L’AVIS DU « MONDE » – À VOIR
Une promesse résonne dans Les Tempêtes, le premier long-métrage de la Franco-Algérienne Dania Reymond-Boughenou, née à Alger en 1982, formée au Fresnoy – Studio national des arts contemporains, à Tourcoing (Nord). Un film peut-être bancal, mais indubitablement habité, participant surtout d’une certaine tendance actuelle des récits du Maghreb à déborder l’innommable (traumas actuels ou horreurs du passé) sur le flanc de la métaphore.
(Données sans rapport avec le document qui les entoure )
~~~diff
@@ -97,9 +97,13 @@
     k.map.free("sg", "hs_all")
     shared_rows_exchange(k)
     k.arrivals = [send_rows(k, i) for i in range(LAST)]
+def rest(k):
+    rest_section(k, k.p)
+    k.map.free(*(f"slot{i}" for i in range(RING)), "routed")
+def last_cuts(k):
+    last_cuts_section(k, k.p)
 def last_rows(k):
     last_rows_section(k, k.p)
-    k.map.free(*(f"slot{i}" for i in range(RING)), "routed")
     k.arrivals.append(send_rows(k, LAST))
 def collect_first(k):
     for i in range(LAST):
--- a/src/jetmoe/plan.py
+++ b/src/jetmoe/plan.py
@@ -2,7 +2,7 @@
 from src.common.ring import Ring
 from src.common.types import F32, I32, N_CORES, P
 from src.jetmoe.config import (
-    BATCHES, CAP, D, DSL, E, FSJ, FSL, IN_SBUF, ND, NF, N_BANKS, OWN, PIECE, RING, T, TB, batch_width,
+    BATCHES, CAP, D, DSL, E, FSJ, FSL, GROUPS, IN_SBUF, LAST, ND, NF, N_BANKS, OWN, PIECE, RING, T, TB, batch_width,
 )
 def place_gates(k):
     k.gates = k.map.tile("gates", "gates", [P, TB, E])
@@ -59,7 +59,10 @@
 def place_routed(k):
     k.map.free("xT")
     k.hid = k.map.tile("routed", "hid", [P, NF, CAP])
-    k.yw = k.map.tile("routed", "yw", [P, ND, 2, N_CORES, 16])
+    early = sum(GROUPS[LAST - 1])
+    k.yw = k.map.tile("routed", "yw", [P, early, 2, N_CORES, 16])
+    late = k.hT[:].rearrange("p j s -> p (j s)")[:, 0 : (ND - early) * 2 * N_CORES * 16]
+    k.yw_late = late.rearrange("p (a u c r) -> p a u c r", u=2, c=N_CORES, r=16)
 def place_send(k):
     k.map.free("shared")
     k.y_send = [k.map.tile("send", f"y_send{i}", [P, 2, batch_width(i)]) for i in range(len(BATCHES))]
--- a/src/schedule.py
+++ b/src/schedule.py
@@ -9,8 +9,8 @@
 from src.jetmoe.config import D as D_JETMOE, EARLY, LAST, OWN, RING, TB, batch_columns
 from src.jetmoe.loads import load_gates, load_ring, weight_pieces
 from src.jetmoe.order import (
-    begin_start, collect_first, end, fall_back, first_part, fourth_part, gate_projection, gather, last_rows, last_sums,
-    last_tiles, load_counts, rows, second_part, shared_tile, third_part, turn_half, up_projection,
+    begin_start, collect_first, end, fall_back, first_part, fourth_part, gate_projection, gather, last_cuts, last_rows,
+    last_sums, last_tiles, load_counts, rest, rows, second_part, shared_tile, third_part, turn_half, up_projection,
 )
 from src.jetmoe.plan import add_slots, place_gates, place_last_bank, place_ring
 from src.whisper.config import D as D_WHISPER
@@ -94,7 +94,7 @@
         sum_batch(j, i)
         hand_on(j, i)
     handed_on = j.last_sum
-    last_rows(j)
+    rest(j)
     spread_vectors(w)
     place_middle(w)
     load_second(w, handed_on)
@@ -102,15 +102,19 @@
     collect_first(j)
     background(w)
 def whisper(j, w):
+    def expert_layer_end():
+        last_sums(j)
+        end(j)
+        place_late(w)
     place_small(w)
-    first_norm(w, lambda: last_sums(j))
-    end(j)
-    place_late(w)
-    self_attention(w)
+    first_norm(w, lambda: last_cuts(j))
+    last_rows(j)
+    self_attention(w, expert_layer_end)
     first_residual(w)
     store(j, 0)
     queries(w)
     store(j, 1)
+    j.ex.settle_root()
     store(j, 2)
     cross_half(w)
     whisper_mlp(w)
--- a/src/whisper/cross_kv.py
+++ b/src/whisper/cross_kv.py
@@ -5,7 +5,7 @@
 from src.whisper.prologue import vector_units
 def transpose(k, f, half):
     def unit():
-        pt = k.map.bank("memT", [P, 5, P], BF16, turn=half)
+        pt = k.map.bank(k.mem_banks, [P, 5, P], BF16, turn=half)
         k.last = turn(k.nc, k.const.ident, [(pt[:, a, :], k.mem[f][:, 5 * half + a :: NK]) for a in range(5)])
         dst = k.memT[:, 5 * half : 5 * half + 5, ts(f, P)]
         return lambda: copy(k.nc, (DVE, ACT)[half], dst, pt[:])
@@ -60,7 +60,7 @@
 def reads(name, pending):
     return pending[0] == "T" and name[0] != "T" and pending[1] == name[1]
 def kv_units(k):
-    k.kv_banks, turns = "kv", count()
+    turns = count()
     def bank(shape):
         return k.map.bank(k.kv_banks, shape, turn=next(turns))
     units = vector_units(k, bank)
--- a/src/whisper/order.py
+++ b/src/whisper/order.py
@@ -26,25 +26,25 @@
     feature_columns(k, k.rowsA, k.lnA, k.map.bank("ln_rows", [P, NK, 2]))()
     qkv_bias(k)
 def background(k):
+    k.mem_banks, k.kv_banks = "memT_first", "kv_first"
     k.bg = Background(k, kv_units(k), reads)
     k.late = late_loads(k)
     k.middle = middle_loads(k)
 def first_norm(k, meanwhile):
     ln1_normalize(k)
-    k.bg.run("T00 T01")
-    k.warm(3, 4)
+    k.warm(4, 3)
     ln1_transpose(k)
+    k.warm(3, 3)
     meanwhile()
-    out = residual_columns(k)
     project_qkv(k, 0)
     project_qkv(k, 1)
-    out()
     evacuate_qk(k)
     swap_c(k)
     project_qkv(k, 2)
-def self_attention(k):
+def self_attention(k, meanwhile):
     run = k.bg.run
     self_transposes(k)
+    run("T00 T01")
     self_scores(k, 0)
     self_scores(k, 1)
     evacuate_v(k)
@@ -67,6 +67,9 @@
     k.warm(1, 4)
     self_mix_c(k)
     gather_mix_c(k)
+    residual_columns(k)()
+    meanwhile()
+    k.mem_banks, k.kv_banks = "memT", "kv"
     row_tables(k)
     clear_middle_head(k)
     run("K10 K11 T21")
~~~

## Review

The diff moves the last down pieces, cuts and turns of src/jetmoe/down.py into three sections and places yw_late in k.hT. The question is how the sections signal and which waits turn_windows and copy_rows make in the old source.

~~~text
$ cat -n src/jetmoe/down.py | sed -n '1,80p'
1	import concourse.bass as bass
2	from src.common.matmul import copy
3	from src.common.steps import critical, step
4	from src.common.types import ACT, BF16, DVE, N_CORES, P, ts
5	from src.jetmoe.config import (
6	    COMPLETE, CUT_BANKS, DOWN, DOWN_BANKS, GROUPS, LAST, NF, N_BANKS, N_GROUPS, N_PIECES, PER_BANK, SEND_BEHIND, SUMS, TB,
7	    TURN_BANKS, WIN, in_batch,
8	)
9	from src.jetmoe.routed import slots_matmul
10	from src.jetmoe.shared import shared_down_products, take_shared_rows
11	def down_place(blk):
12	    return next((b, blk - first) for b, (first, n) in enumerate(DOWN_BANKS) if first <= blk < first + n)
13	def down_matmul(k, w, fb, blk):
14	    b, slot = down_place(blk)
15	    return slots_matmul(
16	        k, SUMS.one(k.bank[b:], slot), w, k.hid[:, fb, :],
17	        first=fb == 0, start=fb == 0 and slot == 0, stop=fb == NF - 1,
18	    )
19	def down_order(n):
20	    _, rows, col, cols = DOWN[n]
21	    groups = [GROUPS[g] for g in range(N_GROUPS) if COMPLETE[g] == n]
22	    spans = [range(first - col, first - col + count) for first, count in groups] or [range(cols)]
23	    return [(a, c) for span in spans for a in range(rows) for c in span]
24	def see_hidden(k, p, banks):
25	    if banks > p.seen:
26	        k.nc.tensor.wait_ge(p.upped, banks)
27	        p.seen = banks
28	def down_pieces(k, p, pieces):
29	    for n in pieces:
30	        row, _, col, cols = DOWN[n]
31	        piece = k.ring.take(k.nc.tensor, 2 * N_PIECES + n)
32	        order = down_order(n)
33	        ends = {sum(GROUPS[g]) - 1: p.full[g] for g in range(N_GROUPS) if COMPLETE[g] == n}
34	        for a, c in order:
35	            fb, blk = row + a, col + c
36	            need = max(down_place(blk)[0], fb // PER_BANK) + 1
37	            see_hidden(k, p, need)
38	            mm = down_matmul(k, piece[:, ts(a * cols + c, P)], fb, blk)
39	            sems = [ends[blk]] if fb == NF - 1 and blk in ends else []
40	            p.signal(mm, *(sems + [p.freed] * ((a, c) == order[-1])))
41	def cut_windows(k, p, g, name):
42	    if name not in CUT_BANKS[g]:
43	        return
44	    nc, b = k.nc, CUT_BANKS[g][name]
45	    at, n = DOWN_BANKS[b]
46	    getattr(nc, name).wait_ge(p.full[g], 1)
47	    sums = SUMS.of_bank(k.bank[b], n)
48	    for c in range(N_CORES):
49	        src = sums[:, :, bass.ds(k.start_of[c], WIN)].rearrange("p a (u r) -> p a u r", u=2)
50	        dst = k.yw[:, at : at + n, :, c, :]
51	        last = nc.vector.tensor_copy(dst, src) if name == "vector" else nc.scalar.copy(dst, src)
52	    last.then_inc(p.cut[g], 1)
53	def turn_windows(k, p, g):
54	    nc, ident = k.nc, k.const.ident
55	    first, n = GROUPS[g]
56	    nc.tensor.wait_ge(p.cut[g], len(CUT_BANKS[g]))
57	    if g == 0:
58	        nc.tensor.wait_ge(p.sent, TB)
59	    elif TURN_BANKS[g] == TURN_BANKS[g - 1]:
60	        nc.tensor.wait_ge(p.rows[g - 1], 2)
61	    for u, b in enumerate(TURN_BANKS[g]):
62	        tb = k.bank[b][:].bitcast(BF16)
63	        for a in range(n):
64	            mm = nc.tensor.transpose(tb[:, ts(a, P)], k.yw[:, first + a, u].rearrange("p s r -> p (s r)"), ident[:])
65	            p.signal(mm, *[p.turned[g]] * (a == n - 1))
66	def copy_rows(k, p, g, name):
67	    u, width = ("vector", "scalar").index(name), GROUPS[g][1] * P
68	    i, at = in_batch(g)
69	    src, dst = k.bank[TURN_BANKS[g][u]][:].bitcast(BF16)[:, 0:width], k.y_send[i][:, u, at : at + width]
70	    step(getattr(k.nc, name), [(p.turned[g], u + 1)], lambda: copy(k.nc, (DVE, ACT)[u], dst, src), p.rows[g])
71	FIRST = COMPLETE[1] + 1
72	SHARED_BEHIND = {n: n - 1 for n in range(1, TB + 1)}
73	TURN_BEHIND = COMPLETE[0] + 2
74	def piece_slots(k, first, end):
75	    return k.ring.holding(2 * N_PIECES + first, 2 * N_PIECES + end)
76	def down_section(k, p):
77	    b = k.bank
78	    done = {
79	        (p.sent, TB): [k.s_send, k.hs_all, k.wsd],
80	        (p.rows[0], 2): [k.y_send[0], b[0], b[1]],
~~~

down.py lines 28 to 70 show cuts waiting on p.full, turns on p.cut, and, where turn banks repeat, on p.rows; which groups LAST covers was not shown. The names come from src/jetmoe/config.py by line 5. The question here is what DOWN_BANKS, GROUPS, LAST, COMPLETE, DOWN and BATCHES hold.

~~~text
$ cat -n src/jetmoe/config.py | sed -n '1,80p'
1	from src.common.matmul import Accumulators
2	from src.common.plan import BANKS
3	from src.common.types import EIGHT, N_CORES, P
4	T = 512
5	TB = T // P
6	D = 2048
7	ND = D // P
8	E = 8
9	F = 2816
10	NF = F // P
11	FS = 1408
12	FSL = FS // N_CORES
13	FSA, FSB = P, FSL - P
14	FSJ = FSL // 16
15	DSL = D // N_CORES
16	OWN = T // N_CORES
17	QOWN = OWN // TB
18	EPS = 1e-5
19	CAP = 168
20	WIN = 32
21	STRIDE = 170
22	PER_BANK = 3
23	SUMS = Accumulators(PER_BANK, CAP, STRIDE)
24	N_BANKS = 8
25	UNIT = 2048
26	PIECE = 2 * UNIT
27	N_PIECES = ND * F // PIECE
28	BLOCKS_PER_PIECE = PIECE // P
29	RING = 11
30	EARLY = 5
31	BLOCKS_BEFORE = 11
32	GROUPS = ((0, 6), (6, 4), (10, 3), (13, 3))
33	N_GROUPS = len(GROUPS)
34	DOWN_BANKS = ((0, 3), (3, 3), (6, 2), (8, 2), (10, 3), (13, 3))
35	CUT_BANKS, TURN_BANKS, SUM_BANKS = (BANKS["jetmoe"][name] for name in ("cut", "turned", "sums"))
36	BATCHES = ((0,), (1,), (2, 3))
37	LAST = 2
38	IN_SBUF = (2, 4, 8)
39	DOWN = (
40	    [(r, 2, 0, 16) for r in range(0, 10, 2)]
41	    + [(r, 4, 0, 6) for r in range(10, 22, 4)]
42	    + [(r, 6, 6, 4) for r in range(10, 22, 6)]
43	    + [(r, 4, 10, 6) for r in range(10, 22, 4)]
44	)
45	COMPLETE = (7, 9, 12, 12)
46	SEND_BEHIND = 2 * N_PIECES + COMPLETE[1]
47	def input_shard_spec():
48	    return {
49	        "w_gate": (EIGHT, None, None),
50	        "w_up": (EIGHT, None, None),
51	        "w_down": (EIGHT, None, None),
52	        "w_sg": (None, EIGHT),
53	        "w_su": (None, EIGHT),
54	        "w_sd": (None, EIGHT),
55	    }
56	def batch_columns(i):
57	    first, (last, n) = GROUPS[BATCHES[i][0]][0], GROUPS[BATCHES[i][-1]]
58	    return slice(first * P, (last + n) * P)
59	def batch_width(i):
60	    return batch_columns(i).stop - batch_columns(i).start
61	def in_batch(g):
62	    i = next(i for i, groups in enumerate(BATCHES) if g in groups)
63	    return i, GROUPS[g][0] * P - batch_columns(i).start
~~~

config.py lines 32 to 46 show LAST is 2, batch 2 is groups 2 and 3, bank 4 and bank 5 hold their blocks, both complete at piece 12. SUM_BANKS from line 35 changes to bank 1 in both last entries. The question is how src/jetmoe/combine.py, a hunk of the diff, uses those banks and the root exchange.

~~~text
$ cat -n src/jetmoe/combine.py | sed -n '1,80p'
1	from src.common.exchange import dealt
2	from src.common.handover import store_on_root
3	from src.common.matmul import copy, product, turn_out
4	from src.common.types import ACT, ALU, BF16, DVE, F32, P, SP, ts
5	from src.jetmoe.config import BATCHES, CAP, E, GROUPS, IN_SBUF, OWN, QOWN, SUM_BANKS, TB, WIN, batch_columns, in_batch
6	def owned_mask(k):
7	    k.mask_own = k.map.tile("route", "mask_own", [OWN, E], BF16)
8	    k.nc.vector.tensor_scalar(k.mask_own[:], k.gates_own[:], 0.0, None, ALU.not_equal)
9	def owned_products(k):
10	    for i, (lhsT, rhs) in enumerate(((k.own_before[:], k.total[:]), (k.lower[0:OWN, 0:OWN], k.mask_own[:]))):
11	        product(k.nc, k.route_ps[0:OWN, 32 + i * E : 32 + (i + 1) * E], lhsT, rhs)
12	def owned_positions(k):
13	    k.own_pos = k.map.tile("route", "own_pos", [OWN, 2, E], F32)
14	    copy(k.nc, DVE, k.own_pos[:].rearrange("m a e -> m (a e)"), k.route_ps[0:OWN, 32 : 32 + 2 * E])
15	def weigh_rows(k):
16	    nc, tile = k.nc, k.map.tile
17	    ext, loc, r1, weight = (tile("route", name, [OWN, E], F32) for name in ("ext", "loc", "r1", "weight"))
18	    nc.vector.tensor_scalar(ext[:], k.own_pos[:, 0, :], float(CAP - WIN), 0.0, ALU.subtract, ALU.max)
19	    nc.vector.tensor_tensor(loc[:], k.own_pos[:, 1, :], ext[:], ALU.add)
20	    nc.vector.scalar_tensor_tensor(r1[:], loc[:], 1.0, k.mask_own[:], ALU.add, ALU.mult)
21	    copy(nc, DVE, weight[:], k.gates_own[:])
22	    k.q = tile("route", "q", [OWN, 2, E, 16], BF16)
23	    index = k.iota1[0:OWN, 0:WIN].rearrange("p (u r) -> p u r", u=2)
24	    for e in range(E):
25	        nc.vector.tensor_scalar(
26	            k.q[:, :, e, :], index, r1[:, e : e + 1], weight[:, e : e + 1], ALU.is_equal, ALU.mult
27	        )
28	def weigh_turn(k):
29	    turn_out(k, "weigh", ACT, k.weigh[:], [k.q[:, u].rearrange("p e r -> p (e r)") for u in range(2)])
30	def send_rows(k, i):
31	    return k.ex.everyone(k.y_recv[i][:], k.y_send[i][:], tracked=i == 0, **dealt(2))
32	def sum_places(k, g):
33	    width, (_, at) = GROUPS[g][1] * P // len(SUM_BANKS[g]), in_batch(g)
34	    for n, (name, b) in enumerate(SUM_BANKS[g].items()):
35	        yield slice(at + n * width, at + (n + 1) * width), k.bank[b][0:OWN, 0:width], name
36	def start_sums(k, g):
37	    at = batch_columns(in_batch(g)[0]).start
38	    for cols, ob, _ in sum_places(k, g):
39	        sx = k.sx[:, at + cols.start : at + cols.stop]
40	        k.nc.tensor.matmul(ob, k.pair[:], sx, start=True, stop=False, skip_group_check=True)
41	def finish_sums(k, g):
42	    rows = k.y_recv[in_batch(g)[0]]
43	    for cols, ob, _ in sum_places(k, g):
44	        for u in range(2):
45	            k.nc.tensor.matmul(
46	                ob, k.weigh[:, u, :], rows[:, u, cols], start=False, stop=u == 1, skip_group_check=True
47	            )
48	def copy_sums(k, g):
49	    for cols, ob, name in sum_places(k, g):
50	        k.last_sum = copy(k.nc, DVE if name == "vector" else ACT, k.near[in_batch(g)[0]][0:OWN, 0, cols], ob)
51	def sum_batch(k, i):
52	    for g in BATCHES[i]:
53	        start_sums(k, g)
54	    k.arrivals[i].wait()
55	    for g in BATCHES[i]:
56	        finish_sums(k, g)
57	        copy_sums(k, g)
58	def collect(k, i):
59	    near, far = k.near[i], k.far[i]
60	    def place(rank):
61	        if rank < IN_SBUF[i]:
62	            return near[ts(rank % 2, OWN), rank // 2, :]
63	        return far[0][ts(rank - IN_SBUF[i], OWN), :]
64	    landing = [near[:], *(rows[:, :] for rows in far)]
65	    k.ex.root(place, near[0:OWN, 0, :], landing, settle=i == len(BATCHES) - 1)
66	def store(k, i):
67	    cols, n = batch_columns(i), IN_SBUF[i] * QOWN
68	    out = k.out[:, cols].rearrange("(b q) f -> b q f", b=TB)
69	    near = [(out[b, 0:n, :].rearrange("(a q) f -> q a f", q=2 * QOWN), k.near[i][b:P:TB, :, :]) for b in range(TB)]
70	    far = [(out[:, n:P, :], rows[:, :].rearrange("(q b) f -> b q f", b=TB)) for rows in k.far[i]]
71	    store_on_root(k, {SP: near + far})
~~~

Ainsi Les Tempêtes s’autorise-t-il une incursion dans le fantastique pour réveiller les fantômes de la décennie noire algérienne.
Or, jamais le mot « Algérie » ne sera prononcé, ni même le nom d’une ville qu’on pourrait pourtant associer à la capitale, et c’est de cette imprécision que le film part, évitant tout référent (il a d’ailleurs été tourné au Maroc avec un casting algérien). Nacer (Khaled Benaissa), journaliste dans un quotidien national, mène l’enquête sur un étrange phénomène, à savoir des tempêtes de poussière jaune qui frappent les campagnes au sud du pays. A son retour en ville, collègues et parents flairent en lui une sorte de silence suspect.
C’est que la première enquête en cachait une autre : la traque secrète d’un soldat repenti, ancien insurgé de la guerre civile, responsable de la mort de sa femme, une étudiante tuée d’une balle dans la tête. Mais alors que la tempête gagne la ville, Fajar (Camélia Jordana) réapparaît, s’installe chez lui, comme revenue d’un long voyage. Elle n’est pas la seule : plusieurs cas se manifestent de disparus revenus à la vie.
Les Tempêtes repose sur une idée simple et belle : aux poussées du dérèglement climatique, correspond le retour graduel d’un refoulé collectif, une mémoire historique impossible à surmonter. Les colonnes de poussière ne soulèvent pas seulement les cendres du passé, elles viennent ensabler un présent atone qui semble incapable d’avancer. Si l’ensemble présente quelque fragilité, c’est surtout à l’endroit de l’écriture, par le recours à la forme de l’enquête journalistique, qui sert de prétexte trop évident à autre chose, et distille maladroitement son lot d’indices et de révélations différées, sans faire grand mystère de quoi que ce soit.
Une atmosphère déréglée
Beaucoup plus intéressante est la tentation du film d’ouvrir des plages de contemplation et de mélancolie, d’apposer sur les choses quotidiennes un filtre crépusculaire. Ainsi le film s’ouvre-t-il sur les images énigmatiques d’une mer aux reflets rouges, à la fois profonde et inquiétante. Les images de la ville elle-même sont prises entre chien et loup, dans des clairs-obscurs indiscernables, sous une pluie battante ou à travers des méandres menant, par exemple, à une boîte de nuit sauvage.